- Born: Harri Borysovych Lohvin 15 May 1946 (age 80) Kharkiv, Kharkiv Oblast, Ukrainian SSR, Soviet Union
- Died: 1 July 2001 (aged 55) Dnipropetrovsk, Dnipropetrovsk Oblast, Ukraine
- Education: Kharkiv National Kotlyarevsky University of Arts
- Occupation: Violinist
- Instrument: Violin
- Years active: 1969–2001
- Awards: Order of Merit People's Artist of Ukraine

= Harri Logvyn =

Ukrainian violinist (1946–2001)

Harri Borysovych Lohvin (Гаррі Борисович Логвін), known professionally as Harri Logvyn (14 May 1946 – 1 July 2001), was a Soviet and Ukrainian violinist and teacher.

Born in Kharkiv, he trained at the Kharkiv Music College and the Kharkiv National Kotlyarevsky University of Arts, before beginning his career by working at the Kharkiv State Academic Opera and Ballet Theatre named after Mykola Lysenko from 1964 to 1974. At the theatre, he served as the concertmaster of the opera studio orchestra. In 1974, he moved to Dnipropetrovsk to become the concertmaster of the Dnipro Opera and Ballet Theatre, which he served as until 1999. In addition, he taught at the Dnipro Academy of Music and Children's Musical School No. 3. He also performed with the ensemble Kozatski Shliakhy and co-founded and directed the chamber orchestra Pory Roku.

== Biography ==
Logvyn was born on 14 May 1946 in the city of Kharkiv, which was then part of the Ukrainian SSR in the Soviet Union (now Ukraine). His mother was a ballerina who graduated from the Kyiv State Choreographic College before moving to Kharkiv. In 1964 he graduated from the Music College in Kharkiv, where he was part of the violin class of S. Farberov. He then attended the Kharkiv National Kotlyarevsky University of Arts, graduating in 1970 as part of the class of R. Klymentska.

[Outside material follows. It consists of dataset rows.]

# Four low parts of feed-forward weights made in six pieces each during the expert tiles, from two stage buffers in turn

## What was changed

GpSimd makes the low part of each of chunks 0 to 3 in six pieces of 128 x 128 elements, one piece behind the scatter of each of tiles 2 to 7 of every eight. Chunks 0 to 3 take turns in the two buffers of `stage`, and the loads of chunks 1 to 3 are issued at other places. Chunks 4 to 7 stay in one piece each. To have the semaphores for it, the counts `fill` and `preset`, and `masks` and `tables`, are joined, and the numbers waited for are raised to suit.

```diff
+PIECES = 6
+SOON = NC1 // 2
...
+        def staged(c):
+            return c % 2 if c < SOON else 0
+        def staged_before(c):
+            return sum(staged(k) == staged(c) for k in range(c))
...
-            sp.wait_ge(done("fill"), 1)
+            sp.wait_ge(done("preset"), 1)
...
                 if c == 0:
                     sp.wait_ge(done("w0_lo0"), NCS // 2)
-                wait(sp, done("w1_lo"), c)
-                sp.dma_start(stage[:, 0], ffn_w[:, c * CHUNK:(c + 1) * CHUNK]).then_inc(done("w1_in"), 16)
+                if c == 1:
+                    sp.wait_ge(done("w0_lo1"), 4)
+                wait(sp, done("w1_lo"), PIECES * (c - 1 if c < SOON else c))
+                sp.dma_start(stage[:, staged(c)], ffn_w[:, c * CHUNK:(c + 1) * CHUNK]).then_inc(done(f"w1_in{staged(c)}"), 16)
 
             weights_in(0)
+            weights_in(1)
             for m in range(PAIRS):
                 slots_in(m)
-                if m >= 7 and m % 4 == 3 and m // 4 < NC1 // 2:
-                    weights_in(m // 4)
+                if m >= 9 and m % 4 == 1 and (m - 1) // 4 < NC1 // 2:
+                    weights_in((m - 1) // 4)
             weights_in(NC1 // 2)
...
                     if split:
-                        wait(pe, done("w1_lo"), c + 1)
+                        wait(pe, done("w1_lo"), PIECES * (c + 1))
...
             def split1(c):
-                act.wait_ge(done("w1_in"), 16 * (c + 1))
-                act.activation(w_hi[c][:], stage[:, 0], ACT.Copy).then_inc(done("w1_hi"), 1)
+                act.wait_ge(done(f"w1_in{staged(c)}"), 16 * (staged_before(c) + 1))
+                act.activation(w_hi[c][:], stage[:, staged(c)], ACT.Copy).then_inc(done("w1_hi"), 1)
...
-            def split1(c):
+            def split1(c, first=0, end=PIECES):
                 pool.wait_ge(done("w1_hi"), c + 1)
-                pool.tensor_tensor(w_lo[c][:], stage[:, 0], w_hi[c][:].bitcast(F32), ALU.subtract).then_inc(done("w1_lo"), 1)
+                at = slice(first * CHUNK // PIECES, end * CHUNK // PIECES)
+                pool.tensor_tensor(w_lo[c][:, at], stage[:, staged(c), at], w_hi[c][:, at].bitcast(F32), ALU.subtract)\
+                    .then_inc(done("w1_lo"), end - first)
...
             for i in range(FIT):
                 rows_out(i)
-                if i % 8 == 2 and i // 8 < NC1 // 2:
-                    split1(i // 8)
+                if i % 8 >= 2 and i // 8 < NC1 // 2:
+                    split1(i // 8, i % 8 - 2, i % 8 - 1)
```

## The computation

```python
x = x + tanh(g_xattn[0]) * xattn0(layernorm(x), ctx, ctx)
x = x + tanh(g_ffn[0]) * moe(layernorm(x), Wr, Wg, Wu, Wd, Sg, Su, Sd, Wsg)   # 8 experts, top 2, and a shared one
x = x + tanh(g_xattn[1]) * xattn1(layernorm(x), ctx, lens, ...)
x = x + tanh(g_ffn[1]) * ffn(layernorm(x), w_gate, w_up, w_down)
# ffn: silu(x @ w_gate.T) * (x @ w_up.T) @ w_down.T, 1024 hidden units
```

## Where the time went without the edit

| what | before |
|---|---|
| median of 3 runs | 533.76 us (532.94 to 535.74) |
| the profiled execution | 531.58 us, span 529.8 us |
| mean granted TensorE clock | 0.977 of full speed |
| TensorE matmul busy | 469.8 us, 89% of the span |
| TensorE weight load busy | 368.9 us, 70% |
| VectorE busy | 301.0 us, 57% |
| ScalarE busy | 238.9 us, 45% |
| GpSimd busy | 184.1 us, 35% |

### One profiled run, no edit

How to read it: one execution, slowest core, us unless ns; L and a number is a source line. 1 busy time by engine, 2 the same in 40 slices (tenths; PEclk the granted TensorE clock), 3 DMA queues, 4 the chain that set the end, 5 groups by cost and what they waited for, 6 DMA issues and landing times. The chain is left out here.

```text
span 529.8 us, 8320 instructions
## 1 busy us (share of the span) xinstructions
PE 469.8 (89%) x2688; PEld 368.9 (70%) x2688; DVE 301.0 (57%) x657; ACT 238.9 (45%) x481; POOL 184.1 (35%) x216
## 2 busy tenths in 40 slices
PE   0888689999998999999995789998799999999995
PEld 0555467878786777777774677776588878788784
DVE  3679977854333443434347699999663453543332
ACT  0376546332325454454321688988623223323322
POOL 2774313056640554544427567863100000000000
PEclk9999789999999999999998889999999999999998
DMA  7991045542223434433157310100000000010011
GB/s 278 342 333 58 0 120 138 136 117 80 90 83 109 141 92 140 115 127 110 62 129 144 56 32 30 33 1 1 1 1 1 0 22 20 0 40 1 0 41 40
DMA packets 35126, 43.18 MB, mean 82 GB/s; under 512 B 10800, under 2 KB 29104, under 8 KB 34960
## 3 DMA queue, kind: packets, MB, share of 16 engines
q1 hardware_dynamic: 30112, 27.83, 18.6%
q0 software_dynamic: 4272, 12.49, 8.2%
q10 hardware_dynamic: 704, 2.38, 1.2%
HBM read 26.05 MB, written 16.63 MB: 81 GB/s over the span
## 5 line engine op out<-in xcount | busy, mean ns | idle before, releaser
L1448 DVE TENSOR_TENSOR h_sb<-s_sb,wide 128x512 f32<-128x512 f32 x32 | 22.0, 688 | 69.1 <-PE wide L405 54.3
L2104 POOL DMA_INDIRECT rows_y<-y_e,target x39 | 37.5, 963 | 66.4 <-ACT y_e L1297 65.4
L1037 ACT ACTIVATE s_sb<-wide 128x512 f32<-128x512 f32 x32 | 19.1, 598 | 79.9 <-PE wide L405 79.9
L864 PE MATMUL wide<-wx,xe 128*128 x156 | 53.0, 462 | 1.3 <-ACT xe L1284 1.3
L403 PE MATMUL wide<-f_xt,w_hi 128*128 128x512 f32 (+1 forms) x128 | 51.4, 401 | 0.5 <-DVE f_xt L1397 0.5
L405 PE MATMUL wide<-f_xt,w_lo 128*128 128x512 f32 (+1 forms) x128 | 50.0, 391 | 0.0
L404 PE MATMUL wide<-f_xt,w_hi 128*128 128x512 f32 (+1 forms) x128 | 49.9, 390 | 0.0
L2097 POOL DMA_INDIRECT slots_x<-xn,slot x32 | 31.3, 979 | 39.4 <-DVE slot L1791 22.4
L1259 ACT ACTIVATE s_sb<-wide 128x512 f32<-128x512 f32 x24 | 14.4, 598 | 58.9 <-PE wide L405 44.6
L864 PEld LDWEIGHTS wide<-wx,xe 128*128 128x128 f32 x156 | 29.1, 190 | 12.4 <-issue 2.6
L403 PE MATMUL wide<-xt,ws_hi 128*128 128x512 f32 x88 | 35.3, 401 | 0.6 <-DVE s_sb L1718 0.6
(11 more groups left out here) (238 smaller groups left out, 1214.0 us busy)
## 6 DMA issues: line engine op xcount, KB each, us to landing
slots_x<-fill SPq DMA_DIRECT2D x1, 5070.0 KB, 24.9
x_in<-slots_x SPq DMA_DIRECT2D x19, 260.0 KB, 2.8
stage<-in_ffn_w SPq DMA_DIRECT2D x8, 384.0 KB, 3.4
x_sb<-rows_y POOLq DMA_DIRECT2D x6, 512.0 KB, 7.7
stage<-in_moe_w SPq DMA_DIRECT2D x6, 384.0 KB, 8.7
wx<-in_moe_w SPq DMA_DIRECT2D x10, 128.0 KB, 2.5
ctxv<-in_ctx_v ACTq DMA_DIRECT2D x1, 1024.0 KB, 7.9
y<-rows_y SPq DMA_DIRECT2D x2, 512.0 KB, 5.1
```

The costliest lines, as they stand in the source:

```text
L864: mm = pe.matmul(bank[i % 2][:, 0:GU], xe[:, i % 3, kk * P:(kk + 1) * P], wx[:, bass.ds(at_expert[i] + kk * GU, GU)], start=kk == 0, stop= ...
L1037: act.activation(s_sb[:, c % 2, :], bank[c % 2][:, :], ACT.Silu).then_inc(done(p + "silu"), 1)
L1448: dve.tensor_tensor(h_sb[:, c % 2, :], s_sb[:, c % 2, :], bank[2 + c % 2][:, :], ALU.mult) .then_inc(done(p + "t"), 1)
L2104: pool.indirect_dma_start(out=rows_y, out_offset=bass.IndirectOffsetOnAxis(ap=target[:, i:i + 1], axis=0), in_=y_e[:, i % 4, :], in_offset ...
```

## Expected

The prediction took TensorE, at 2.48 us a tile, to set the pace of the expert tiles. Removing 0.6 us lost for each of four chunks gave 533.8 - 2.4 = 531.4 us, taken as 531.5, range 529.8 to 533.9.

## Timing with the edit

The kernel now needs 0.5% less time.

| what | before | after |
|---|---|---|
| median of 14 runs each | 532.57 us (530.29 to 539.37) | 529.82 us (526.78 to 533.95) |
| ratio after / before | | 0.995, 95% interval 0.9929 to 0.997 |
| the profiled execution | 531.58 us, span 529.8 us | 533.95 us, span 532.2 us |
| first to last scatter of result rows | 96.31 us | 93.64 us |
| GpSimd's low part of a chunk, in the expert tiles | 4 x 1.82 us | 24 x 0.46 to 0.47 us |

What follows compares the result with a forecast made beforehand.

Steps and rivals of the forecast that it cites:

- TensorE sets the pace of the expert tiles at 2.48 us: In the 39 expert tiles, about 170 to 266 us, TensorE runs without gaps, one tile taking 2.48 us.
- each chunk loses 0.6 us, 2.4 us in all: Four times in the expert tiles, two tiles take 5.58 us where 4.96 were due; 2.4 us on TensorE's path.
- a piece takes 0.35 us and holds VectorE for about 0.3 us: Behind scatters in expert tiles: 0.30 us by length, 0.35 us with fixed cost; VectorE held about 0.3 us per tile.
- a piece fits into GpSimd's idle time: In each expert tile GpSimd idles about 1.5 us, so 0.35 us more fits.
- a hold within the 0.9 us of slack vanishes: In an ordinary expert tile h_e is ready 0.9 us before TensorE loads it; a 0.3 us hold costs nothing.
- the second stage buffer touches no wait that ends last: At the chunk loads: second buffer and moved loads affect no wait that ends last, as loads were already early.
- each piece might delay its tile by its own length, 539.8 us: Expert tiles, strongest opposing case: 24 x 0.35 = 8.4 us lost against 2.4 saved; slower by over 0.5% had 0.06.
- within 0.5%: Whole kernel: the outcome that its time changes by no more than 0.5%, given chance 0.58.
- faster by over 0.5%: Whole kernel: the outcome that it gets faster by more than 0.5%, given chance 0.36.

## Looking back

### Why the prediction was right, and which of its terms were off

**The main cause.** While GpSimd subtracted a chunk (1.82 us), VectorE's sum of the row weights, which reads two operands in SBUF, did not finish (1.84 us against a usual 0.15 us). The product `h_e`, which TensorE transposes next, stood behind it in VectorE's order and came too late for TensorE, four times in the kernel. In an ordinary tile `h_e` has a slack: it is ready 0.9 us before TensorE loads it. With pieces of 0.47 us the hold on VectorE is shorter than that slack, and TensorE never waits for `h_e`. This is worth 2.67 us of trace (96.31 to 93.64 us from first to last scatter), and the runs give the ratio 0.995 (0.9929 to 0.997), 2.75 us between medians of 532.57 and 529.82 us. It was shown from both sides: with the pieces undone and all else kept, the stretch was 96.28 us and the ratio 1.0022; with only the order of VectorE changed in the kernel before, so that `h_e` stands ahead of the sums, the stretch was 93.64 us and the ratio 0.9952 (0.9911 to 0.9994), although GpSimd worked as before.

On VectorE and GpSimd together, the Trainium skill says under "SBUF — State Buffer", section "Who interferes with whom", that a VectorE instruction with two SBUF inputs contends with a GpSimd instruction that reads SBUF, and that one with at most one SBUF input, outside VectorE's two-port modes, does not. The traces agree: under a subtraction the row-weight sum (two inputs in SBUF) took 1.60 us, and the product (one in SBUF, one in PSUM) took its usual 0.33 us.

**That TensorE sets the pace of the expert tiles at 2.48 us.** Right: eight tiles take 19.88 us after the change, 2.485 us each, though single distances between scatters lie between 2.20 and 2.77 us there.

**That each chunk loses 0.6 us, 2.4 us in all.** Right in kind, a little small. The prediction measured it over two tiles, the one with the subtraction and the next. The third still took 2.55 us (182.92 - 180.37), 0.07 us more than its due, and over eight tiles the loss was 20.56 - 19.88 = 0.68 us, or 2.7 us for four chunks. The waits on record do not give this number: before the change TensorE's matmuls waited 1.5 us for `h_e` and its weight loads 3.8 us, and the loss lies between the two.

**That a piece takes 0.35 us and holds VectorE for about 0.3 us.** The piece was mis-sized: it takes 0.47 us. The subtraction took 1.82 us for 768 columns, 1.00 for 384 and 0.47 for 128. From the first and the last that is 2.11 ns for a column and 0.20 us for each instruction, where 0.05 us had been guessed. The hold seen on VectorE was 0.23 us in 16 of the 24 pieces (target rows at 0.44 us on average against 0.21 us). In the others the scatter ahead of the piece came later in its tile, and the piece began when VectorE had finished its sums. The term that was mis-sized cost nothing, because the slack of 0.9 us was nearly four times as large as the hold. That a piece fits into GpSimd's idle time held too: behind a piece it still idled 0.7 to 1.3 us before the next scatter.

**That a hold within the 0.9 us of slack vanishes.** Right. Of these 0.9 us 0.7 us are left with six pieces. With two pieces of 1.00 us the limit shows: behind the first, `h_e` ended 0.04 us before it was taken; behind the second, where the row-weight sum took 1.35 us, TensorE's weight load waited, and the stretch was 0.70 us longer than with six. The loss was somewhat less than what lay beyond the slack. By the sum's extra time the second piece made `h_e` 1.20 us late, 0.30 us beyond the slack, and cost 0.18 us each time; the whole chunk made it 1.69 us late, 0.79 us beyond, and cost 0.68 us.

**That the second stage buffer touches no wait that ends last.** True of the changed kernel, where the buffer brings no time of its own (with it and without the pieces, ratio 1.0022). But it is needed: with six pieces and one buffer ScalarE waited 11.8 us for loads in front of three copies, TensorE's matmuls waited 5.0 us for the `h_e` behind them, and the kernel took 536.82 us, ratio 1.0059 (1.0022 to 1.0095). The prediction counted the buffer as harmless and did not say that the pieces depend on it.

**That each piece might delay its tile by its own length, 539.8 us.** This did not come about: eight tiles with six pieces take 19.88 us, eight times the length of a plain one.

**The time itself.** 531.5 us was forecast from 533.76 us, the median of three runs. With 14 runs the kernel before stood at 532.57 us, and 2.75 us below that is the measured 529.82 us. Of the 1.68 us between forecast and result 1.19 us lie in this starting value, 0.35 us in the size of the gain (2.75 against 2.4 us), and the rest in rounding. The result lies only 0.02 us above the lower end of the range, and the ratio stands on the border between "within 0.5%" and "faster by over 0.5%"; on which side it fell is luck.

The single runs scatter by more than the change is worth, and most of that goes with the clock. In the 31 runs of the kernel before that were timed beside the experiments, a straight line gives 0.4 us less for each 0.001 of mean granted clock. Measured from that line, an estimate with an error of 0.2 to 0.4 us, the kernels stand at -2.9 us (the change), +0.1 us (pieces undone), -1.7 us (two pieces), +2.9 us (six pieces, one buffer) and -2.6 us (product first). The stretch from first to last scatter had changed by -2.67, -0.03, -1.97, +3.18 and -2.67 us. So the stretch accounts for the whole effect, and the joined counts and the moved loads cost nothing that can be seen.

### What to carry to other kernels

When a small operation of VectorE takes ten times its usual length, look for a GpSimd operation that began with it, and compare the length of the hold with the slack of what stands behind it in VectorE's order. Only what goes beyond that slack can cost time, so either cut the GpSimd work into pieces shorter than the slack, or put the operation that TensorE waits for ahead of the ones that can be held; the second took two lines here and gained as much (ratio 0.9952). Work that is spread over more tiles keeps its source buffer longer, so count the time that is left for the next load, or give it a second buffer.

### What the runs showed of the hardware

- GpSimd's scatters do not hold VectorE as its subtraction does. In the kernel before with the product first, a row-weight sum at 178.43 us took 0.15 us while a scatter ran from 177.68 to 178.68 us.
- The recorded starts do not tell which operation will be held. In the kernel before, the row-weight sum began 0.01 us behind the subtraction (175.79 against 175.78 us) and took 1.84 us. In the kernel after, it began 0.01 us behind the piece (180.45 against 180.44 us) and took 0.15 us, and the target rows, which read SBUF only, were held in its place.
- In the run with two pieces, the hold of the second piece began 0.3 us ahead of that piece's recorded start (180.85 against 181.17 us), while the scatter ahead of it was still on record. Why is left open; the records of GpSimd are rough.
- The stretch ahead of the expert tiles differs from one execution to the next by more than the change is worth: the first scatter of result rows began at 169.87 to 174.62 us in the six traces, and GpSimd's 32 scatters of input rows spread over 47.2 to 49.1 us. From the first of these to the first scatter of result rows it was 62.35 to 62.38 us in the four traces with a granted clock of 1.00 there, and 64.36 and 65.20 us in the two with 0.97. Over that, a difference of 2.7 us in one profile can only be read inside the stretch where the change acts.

In 1964, he started working as an orchestra artist at the Kharkiv State Academic Opera and Ballet Theatre named after Mykola Lysenko, where he performed until 1974. In addition, starting in 1969, he was the concertmaster of the opera studio orchestra simultaneously with his studies. In 1974, he moved to Dnipropetrovsk after receiving an invitation to work as a concertmaster of the orchestra for the Dnipro Opera and Ballet Theatre. He worked there up until 1999. In addition, upon his move, he began working as a teacher for the violin classes at the Dnipro Academy of Music and at the Children's Music School No. 3.

In 1991, after the collapse of the Soviet Union he became a member of the ensemble "Kozatski Shliakhy" (Cossack Ways) at the Dnipropetrovsk Opera and Ballet Theater, which helped popularize Ukrainian national music. He also, in 1994, became the co-founder, artistic director, and soloist of the chamber orchestra "Pory Roku" (The Seasons). The Seasons toured across Ukraine and CIS, and released three musical CDs. As a solo artist, he recorded the disc "Spring" in 1997, and toured France, Italy, Spain, Israel, and Lebanon.

== Personal life ==
Harri was married to another musician, who was the daughter of a Kyiv composer, Isaac Sirota. Harri had one son, Dmytro, who later followed in his father's footsteps and became a musician, heading The Seasons.

On 1 July 2001, Harri died in Dnipropetrovsk.

== Awards and honours ==
In 1998, he was awarded the Order of Merit, third class. The following year, in 1999, he was awarded the title of People's Artist of Ukraine.

== Legacy ==
In 2001, the "Pory Roku" orchestra was named after Lohvyn. In Dnipro (the former Dnipropetrovsk), a memorial plaque was installed on the building where he lived.

Since his death, the Dnipro City Council has awarded a mayor's scholarship for students in violin at primary specialized art educational institutions for achievements in the field of musical art in addition to high levels of academic achievement, named after him. Awardees were paid in the amount of 500 hryvnias per month, until this amount was tripled starting in 2025 to 1,500 hryvnias. In 2022, there was a total of 5 recipients for the year.